The Commission cannot shift responsibility entirely to national measures when it is the employer imposing the geographical constraint. Where posting decisions create a structural disadvantage compared to colleagues in other locations, the Commission has both the competence and the obligation under Article 1d to ensure equal treatment through employment-related measures, including appropriate allowances or compensatory mechanisms.
Article 1d prohibits this. Full stop.
If HR wish to defend any measure of that kind, they need a solid legal justification and a proportionate, targeted approach. “Because Luxembourg needs people” is not enough on its own to justify restricting staff mobility. Administrative needs cannot override staff rights under Articles 1d and 7.
Attractiveness through restriction is not attractiveness
Let’s not pretend otherwise.
This approach is not about making Luxembourg attractive. It’s about compensating for the fact that nothing has been done to actually make Luxembourg attractive.
Real attractiveness comes from:
- Housing support including housing allowance extended to commuters forced to live outside Luxembourg, and extended in time, not artificial restrictions (see the Commission’s 12 Actions for Luxembourg and Generation 2004 articles on housing support).
- Childcare availability including real expansion of creche places (acknowledged in the Commission’s 12 Actions).
- Transport links (traffic congestion and cross-border commuting difficulties are well known; while the issue is interinstitutional and involves BE/FR/DE, the Commission can still advocate for and support coordination with national authorities to ease staff commuting),
Not from locking people in.
If a hotel forced you to stay because you wanted to check out too soon, you wouldn’t call the hotel “attractive.” You’d call the manager.
The central issue:
Mobility is a right, not a luxury.
The EU institutions are built on mobility – it’s fundamental for career development, inclusiveness, and staff satisfaction.
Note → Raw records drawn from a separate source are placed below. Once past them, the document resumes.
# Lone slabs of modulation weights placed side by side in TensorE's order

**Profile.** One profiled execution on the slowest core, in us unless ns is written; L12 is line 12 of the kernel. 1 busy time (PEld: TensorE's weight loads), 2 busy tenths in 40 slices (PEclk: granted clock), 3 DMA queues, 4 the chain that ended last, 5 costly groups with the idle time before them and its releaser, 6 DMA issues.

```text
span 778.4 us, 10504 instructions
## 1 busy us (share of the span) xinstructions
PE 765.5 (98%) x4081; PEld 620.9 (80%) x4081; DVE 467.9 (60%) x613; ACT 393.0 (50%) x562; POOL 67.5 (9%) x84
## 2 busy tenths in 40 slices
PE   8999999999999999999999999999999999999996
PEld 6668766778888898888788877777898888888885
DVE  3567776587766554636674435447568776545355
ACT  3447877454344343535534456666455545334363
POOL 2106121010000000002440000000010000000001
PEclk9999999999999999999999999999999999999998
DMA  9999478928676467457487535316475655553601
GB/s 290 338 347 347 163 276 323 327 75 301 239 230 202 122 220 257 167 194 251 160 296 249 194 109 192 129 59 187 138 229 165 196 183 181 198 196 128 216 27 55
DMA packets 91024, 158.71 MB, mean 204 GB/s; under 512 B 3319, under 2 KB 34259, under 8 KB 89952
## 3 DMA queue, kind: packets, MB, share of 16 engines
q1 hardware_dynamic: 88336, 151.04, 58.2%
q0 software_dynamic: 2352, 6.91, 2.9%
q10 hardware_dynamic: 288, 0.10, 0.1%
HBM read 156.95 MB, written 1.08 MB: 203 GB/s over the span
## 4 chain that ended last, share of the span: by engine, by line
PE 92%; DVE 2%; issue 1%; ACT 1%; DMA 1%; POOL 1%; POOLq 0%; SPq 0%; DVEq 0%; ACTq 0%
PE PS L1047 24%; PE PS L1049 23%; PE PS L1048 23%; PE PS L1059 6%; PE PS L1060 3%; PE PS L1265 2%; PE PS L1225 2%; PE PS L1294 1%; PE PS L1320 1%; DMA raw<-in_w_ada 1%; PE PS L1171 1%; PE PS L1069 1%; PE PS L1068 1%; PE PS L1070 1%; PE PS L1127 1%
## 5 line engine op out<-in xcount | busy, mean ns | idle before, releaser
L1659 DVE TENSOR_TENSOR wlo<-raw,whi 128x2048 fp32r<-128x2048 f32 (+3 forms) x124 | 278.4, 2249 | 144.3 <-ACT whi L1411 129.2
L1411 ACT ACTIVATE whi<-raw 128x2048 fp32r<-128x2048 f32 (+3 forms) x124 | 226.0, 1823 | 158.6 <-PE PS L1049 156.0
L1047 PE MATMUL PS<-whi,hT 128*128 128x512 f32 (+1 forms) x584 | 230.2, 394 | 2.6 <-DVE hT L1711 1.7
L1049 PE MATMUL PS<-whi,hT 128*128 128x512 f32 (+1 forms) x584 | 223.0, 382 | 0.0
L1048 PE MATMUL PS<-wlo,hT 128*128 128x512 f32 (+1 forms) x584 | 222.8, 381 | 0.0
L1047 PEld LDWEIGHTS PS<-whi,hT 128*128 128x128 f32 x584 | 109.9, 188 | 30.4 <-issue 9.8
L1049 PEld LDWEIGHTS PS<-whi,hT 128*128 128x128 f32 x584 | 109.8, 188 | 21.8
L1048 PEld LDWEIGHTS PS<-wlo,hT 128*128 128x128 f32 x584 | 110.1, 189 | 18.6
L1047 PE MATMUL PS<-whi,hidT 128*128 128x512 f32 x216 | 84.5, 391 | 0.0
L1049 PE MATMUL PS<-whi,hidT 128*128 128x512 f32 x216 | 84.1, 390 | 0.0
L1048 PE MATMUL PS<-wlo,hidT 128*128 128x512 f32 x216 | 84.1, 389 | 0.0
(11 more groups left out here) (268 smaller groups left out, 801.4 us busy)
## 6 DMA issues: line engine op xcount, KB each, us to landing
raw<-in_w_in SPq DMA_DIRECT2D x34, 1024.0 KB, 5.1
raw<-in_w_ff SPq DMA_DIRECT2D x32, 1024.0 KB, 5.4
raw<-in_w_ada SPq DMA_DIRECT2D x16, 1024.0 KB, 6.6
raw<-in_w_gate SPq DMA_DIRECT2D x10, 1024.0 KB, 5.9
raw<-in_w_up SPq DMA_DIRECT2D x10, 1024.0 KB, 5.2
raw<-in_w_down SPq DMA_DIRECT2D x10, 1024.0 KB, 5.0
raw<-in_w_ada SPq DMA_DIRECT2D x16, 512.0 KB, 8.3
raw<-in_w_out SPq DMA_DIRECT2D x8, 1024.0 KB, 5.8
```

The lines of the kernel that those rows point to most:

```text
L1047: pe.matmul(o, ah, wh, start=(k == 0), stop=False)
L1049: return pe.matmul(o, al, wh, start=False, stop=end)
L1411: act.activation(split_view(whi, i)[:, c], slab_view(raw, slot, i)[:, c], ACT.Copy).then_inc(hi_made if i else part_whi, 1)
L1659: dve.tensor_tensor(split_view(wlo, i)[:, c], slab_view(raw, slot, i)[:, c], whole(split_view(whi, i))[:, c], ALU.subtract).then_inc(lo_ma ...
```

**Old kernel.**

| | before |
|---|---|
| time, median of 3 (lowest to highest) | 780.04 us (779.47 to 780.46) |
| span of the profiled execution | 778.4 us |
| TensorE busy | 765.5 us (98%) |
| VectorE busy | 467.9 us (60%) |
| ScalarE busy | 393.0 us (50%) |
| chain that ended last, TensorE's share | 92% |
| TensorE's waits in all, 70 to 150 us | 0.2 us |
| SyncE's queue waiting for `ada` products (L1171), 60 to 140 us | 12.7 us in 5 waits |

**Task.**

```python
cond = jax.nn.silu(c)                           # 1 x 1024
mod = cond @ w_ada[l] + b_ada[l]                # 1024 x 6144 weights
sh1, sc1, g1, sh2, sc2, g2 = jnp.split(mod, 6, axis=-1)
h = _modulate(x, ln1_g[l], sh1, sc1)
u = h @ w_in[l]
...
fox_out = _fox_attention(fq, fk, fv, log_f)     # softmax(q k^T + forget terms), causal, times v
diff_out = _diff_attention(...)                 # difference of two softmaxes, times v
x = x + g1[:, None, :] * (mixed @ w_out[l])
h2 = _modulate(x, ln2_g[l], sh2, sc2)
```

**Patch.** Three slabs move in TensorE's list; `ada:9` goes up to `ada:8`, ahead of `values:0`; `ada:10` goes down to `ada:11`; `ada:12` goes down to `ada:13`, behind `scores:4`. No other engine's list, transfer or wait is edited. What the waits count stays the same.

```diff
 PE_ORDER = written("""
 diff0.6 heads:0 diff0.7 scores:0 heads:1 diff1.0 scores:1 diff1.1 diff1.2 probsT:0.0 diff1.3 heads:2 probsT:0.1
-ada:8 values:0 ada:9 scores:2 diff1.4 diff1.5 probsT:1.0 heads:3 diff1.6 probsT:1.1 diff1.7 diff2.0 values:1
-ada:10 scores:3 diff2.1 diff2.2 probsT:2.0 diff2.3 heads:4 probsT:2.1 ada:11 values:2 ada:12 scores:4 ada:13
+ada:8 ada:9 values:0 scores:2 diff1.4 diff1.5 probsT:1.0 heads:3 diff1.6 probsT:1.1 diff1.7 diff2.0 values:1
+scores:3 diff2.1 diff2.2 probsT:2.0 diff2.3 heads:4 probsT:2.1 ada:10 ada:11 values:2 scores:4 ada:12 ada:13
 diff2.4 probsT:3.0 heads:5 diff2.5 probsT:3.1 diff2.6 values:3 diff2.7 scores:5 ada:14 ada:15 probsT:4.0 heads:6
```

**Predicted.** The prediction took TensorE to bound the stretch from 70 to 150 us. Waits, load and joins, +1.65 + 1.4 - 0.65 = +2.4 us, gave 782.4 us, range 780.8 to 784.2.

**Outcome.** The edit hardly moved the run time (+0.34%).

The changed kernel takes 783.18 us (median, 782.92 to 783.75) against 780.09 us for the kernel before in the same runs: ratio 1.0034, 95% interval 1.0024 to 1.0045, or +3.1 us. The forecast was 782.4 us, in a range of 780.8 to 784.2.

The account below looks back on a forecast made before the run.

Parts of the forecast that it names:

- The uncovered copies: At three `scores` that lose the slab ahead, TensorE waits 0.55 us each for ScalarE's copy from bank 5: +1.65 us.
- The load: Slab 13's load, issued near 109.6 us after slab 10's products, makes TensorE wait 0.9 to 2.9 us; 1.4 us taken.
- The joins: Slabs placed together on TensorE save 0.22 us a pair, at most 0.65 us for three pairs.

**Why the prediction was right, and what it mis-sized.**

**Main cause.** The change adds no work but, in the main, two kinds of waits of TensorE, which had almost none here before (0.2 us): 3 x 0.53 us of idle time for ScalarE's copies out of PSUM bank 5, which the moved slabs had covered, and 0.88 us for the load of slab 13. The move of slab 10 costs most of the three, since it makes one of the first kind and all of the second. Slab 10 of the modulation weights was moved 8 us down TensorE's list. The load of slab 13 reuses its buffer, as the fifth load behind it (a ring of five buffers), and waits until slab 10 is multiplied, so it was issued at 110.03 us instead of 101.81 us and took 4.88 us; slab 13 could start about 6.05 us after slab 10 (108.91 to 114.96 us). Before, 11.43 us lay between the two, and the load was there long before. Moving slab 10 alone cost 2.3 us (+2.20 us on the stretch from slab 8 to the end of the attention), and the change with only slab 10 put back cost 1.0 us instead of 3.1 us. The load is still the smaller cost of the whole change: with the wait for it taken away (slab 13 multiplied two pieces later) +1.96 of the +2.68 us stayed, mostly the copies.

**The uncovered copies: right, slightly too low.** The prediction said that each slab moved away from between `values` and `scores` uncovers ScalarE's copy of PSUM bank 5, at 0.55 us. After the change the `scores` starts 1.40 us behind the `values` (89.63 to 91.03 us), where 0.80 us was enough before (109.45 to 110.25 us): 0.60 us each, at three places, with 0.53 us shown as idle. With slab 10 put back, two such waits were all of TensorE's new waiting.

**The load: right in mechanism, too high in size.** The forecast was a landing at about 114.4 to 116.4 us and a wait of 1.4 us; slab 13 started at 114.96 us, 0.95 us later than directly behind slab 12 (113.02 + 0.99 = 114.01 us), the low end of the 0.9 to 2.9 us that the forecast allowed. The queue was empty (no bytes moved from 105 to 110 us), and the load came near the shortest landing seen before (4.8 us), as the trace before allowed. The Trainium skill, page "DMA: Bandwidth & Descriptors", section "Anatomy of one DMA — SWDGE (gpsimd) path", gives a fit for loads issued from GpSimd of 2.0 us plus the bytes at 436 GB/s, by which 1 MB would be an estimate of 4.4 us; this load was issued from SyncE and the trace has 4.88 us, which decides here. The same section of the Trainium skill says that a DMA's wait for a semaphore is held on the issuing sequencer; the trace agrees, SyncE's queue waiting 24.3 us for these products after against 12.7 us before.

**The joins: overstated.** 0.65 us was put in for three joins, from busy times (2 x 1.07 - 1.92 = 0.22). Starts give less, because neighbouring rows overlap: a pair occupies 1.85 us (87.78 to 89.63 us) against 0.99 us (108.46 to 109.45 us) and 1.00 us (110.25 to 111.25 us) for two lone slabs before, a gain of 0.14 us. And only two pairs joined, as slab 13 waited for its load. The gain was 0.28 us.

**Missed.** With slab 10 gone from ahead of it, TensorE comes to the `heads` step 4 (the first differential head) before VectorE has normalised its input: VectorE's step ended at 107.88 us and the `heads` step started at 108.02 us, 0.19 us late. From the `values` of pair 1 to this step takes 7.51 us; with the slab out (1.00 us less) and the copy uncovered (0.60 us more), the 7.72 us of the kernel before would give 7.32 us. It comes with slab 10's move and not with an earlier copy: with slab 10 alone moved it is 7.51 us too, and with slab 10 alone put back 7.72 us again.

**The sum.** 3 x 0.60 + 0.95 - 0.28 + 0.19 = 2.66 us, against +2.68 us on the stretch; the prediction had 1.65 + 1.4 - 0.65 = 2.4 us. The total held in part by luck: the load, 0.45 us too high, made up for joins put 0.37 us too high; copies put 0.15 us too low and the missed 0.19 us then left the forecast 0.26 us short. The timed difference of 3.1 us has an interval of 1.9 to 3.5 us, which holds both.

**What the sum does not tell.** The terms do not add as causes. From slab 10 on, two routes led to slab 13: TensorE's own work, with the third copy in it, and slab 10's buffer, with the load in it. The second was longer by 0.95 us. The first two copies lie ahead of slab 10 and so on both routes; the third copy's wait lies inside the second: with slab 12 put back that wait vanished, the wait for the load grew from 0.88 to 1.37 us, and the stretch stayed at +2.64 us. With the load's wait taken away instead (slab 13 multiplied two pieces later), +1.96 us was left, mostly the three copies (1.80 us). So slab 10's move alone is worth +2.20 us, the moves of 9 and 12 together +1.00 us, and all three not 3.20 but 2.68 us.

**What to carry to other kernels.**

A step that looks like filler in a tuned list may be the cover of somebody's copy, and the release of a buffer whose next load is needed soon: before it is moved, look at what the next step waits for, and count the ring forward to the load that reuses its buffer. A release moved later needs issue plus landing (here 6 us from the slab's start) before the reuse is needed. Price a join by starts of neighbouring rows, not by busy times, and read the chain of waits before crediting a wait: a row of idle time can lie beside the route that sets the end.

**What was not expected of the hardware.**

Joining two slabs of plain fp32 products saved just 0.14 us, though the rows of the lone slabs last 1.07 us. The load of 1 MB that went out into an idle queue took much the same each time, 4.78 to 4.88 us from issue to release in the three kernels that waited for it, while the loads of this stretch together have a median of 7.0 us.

This is recognised in long-standing institutional practice and protected by Articles 7 and 1d.
Blocking Luxembourg colleagues for 3–4 years is:
- bad policy,
- bad law,
- bad staff relations.
For comparison: the Council applies a 5-year minimum stay for certain posts labelled “critical” in SYSPER; this is role-specific rather than location-wise, and therefore not comparable to a blanket Luxembourg restriction. We should fix the causes of unattractiveness, not the symptoms.
What Generation 2004 proposes
We push for:
- Real incentives, not restrictions (for example stronger housing support, affordable childcare, improved relocation conditions);
- Real measures such as extending the housing allowance beyond Luxembourg based colleagues without arbitrary time limits, not artificial barriers;
- Compliance with the Staff Regulations, not creative reinterpretations;
- Freedom of movement, as guaranteed to every official.
Luxembourg deserves a real attractiveness strategy, not an administrative lock-in.
If we want staff to stay, we must give them reasons to stay, not reasons to feel stuck.